Expression Theory, Fisher CH 11
- Analysis of expression
- Many dif things can be the mechanism of expression
- People, words, actions, pictures, sounds, objects
- Angry man ranting and raving
- Many dif things can be expressed by each of these mechanisms
- Thoughts, facts, feelings, attitudes, moods
- Expression theory of art says
- Artists and/or artworks express emotions/feelings
- Some art also expresses arguments, beliefs, ideas
- Though not all art does this (instrumental music)
- All art expresses emotions (that is its function and point)

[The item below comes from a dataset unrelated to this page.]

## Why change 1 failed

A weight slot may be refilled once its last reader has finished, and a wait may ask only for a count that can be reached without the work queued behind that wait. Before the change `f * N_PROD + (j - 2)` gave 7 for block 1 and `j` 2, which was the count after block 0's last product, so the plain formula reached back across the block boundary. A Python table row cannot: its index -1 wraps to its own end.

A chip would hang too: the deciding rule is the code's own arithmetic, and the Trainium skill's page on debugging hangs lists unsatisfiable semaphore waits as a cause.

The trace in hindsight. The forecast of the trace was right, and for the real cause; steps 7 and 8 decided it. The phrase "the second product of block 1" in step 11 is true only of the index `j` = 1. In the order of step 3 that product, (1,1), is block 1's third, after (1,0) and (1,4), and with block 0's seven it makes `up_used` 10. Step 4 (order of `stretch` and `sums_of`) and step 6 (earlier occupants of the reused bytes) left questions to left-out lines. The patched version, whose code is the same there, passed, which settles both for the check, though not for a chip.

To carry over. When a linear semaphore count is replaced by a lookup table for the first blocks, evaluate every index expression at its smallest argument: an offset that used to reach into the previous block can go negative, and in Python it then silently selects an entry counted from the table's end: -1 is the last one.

- Something is art IFF it expresses emotions of the person who
created the thing
- Implicit criticism of Dickie's institution theory
- X is art if artworld calls it art (bestows on it status of candidate
for appreciation)
- Expression theory claims some stuff called art is not (as doesn't
express emotion)
- And some stuff not called art is art (because it does express)
- Unlike institutional theory which attempts to explain our
linguistic use of the word "art"
- Expression theory a substantive theory of art
- Art is a real phenomenon and exists independently of how use the
word
- Society could develop a mistaken view of phenomenon of art
(and has, says for example, Tolstoy)
- Three expression theories Fisher considers
- Tolstoy's causal-communication theory of expression
- (Art has) Expressive property theory of art as expression
- Collingwood's Formulation theory of expression
- Tolstoy's causal-communication theory of expression
- Artist expresses an emotion by means of an artwork
- Art is expressive of artists' feelings
- "Artist evokes a feeling and then by means of artwork transmits
feeling so others experience the same feeling"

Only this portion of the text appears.